» **EXERCISE BRIEF**
From the line containing "Measured: 1080.06 us, 17" to the end of the records below, output each line exactly; include both ends and nothing else.

[Records from a data source]
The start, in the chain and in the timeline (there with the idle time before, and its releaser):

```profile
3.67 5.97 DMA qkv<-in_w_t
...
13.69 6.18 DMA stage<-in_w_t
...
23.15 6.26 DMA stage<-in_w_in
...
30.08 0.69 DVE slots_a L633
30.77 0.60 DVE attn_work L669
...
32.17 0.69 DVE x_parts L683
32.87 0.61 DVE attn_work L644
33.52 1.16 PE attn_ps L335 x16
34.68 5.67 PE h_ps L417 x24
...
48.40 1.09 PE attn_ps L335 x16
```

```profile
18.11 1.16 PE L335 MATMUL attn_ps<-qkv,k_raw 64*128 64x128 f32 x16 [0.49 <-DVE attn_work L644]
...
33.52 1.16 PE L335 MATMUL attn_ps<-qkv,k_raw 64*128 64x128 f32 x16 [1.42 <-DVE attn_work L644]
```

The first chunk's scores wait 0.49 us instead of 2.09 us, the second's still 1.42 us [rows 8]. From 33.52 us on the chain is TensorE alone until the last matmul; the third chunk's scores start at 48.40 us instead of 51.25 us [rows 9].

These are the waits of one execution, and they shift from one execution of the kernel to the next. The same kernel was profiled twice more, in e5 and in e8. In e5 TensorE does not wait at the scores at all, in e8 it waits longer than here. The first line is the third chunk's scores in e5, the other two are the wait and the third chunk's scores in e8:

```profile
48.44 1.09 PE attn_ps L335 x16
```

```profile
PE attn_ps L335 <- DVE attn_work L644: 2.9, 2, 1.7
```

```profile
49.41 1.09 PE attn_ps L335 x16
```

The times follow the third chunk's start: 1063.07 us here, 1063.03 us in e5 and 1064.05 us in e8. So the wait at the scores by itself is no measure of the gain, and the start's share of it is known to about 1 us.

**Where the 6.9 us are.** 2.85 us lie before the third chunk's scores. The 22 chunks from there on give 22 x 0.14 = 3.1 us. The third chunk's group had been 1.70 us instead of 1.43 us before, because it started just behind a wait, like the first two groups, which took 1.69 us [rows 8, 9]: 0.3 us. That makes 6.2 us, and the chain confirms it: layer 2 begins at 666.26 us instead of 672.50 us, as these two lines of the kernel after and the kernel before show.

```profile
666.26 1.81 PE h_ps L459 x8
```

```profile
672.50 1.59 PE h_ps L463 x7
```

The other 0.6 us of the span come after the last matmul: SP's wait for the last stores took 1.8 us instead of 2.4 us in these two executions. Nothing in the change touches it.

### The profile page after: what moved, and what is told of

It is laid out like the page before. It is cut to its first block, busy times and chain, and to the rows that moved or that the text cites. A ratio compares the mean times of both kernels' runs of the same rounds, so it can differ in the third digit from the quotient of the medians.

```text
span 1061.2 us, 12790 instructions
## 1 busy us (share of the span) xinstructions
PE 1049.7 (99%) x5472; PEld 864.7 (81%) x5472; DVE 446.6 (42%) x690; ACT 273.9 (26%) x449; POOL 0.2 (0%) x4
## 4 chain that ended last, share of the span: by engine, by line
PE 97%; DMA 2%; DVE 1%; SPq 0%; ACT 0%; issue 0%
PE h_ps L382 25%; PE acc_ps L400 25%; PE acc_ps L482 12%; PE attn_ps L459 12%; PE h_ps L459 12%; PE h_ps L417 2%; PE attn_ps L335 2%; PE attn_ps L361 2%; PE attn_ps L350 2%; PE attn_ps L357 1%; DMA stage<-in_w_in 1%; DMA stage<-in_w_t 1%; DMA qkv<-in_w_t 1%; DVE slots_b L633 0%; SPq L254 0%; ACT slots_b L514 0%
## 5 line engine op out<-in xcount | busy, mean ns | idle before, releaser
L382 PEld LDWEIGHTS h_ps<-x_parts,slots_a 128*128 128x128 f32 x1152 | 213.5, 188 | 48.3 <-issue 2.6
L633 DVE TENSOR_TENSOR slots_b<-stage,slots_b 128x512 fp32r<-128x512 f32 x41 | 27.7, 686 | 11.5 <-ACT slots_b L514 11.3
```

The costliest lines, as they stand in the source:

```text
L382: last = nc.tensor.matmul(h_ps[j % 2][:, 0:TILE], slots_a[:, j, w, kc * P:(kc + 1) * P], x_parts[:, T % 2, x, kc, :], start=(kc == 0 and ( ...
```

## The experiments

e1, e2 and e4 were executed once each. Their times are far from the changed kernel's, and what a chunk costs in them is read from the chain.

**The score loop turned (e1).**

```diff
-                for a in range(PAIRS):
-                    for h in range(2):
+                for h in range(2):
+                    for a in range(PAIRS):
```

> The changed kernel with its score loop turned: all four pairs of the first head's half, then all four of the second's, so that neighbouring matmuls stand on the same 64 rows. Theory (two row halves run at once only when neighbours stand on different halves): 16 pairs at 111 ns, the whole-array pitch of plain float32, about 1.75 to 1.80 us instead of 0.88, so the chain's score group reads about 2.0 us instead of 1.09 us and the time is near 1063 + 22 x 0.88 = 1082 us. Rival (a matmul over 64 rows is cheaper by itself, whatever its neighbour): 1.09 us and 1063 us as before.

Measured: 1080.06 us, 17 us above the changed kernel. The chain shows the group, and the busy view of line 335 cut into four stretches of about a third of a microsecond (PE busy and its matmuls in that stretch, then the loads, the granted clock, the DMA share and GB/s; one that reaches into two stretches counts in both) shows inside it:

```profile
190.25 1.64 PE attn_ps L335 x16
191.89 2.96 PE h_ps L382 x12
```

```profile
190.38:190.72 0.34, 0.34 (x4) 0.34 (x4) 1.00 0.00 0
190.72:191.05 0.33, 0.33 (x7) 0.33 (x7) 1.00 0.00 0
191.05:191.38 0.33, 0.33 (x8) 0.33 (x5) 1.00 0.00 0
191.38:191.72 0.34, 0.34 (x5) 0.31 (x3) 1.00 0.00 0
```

» **ANSWER TO THE PROBLEM**
Measured: 1080.06 us, 17 us above the changed kernel. The chain shows the group, and the busy view of line 335 cut into four stretches of about a third of a microsecond (PE busy and its matmuls in that stretch, then the loads, the granted clock, the DMA share and GB/s; one that reaches into two stretches counts in both) shows inside it:

```profile
190.25 1.64 PE attn_ps L335 x16
191.89 2.96 PE h_ps L382 x12
```

```profile
190.38:190.72 0.34, 0.34 (x4) 0.34 (x4) 1.00 0.00 0
190.72:191.05 0.33, 0.33 (x7) 0.33 (x7) 1.00 0.00 0
191.05:191.38 0.33, 0.33 (x8) 0.33 (x5) 1.00 0.00 0
191.38:191.72 0.34, 0.34 (x5) 0.31 (x3) 1.00 0.00 0
```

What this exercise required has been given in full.